**** Extracted entries

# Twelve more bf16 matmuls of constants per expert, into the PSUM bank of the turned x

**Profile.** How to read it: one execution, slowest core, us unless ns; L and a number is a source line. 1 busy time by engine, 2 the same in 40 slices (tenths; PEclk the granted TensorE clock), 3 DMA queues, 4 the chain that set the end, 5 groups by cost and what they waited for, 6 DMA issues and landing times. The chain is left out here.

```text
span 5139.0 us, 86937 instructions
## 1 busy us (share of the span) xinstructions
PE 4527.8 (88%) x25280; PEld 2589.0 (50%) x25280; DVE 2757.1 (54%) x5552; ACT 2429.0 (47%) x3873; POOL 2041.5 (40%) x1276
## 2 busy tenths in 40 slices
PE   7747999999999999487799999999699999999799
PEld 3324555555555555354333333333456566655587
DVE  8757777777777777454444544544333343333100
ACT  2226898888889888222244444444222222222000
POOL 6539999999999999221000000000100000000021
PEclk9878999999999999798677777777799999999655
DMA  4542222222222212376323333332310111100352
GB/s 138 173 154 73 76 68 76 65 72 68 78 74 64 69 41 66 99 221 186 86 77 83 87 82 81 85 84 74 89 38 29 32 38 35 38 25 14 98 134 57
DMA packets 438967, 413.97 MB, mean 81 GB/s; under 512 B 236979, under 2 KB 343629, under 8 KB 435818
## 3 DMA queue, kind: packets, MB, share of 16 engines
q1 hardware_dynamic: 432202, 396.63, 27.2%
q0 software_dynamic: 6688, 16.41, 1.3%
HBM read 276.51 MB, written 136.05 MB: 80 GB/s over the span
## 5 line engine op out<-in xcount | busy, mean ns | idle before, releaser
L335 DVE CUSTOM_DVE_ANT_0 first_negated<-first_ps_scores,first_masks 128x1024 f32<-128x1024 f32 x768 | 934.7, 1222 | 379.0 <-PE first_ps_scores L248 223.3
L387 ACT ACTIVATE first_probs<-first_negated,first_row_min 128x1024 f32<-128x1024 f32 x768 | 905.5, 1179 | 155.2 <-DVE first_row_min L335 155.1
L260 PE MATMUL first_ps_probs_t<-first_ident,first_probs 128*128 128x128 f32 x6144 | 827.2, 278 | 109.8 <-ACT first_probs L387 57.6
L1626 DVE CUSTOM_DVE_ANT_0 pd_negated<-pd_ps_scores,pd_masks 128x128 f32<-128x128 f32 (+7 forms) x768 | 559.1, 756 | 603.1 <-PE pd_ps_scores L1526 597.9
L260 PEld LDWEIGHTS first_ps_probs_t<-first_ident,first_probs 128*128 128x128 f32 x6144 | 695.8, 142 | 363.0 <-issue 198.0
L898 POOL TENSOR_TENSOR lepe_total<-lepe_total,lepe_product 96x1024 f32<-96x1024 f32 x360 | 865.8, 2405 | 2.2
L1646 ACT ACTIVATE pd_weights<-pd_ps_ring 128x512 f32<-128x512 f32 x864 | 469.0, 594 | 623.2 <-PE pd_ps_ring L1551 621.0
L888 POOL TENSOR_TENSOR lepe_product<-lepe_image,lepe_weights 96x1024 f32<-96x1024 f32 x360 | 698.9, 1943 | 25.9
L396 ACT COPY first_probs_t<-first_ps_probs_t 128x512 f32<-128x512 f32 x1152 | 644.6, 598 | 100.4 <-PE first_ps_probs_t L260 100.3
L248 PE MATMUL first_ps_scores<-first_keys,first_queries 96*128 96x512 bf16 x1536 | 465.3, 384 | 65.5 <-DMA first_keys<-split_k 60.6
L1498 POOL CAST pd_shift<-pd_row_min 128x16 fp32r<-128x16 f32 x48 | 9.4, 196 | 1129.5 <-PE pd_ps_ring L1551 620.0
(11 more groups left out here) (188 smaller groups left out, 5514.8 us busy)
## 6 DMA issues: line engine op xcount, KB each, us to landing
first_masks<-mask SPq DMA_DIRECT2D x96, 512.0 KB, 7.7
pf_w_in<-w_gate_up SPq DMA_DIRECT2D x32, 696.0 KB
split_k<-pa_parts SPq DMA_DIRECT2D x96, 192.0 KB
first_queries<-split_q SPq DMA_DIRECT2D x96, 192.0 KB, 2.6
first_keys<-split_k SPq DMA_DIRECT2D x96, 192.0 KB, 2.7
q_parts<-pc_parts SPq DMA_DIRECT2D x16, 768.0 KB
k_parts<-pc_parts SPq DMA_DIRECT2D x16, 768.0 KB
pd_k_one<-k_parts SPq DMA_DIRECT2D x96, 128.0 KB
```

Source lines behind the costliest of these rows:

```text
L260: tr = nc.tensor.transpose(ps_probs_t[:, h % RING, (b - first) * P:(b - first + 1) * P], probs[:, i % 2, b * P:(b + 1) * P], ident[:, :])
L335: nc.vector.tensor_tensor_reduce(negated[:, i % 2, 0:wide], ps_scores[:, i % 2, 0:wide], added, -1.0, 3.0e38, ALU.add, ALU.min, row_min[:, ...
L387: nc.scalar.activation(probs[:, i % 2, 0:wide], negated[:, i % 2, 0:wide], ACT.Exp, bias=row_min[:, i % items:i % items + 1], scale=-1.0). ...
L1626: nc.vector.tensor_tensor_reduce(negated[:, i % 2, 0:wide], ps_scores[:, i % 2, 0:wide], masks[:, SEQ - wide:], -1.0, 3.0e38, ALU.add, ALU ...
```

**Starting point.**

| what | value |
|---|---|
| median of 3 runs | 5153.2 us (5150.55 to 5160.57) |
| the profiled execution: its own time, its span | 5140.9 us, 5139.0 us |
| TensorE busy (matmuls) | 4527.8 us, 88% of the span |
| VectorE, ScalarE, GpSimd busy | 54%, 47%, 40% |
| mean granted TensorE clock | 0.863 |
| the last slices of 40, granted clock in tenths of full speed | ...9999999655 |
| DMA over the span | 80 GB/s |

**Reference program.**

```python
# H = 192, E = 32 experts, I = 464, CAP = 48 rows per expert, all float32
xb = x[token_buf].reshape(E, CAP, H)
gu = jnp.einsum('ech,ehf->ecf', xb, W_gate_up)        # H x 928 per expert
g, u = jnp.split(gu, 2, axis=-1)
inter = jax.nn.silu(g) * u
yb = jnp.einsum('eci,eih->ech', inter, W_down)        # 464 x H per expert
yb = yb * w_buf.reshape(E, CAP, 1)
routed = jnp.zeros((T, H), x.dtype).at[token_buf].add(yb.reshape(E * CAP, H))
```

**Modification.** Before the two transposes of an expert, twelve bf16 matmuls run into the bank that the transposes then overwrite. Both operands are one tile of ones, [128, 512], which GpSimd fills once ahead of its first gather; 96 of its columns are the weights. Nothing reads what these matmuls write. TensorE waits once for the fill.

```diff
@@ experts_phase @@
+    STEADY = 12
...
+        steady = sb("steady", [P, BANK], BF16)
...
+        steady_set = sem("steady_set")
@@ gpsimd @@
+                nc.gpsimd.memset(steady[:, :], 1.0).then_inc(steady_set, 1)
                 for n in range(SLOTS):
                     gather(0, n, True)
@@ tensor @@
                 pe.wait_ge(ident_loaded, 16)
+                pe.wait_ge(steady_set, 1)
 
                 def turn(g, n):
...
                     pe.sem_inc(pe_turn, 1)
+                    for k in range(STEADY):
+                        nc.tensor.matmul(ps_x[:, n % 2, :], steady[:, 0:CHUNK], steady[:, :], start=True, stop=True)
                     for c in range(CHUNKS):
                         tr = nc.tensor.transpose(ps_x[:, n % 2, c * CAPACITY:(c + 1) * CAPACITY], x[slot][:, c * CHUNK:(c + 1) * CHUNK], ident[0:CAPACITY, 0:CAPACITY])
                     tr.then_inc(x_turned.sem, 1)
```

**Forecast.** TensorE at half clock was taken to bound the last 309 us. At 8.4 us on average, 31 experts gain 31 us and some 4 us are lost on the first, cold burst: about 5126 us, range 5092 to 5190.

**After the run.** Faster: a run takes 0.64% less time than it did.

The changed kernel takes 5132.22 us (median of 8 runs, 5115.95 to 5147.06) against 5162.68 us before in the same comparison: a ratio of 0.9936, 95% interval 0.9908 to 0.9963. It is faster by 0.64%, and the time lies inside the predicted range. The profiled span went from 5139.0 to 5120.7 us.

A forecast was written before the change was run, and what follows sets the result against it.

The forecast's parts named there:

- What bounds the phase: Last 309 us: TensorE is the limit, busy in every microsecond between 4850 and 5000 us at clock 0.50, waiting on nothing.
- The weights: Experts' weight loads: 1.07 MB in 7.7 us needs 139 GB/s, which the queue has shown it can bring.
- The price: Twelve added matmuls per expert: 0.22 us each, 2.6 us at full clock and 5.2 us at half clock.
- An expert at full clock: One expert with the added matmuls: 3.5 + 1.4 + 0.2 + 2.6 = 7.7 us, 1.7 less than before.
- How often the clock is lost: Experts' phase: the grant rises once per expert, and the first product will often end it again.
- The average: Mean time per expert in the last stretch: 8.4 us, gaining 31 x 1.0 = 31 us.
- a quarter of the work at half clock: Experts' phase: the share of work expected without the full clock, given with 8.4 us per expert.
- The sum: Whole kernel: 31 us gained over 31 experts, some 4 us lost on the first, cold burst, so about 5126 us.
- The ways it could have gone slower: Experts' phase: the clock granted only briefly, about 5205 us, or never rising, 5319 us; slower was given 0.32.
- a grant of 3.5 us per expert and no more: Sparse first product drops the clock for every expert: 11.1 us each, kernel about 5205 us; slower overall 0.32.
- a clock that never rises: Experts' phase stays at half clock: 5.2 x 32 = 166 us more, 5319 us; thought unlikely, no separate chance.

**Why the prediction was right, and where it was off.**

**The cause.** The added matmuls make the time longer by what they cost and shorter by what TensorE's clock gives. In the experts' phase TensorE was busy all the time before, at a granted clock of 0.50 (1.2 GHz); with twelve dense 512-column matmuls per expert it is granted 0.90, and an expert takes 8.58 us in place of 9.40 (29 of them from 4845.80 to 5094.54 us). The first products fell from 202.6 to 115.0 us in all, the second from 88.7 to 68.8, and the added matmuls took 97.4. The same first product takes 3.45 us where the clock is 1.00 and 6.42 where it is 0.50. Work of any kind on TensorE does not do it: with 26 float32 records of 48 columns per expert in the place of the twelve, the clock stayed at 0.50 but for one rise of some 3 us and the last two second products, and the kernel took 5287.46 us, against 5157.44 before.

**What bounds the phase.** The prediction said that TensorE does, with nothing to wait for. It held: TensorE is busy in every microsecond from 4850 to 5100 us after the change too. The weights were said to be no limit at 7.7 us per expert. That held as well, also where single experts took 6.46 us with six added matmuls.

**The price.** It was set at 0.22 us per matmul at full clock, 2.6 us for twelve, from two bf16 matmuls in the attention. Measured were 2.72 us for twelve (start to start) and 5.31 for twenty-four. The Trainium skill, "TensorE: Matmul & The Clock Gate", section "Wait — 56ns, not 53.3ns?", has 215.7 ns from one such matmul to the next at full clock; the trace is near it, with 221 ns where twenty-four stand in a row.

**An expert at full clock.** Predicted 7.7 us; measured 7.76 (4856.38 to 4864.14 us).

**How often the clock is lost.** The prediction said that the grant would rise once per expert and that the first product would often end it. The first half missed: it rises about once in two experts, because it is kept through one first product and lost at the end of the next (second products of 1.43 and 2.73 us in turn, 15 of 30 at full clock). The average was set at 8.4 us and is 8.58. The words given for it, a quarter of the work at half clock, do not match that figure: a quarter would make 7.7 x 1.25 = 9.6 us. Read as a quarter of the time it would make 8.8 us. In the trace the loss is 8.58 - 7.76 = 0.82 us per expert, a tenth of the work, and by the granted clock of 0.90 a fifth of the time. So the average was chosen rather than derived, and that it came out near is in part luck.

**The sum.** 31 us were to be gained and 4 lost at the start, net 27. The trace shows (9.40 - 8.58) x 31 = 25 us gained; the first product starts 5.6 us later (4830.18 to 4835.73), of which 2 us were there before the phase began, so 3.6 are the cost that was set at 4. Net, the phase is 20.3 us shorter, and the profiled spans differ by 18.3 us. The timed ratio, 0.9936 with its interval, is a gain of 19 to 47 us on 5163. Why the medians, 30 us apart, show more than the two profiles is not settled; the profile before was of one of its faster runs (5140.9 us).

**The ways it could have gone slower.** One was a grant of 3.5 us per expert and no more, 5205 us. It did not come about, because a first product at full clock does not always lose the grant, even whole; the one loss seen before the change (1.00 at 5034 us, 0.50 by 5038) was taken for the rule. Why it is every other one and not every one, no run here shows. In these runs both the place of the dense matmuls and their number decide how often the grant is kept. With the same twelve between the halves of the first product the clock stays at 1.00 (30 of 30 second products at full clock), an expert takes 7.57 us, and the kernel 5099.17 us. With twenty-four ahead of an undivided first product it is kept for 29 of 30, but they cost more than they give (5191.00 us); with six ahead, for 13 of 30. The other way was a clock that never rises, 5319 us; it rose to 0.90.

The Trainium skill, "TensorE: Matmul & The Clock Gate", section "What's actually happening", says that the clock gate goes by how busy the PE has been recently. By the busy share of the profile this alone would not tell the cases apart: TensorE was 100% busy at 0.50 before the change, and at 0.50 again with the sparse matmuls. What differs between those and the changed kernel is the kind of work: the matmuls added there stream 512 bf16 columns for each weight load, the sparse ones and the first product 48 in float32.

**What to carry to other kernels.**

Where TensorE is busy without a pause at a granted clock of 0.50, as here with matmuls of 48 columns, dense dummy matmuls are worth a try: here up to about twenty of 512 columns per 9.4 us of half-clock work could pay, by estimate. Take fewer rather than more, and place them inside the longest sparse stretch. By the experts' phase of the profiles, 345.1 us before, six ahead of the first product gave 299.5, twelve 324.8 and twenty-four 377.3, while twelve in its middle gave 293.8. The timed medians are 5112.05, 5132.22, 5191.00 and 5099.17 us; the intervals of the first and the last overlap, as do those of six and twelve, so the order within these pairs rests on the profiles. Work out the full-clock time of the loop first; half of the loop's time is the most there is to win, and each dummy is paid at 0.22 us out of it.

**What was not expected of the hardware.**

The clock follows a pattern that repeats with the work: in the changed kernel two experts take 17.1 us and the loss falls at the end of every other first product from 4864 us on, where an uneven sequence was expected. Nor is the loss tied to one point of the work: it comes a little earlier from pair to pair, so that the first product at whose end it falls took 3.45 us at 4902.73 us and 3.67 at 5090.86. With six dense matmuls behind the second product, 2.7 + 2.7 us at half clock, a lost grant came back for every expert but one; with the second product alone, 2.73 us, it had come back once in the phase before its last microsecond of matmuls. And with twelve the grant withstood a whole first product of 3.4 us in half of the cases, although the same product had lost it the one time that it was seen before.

********

What this task involves => For the word "limit", go through the records and show each line that carries it.

Output of the task =>
- What bounds the phase: Last 309 us: TensorE is the limit, busy in every microsecond between 4850 and 5000 us at clock 0.50, waiting on nothing.
**What bounds the phase.** The prediction said that TensorE does, with nothing to wait for. It held: TensorE is busy in every microsecond from 4850 to 5100 us after the change too. The weights were said to be no limit at 7.7 us per expert. That held as well, also where single experts took 6.46 us with six added matmuls.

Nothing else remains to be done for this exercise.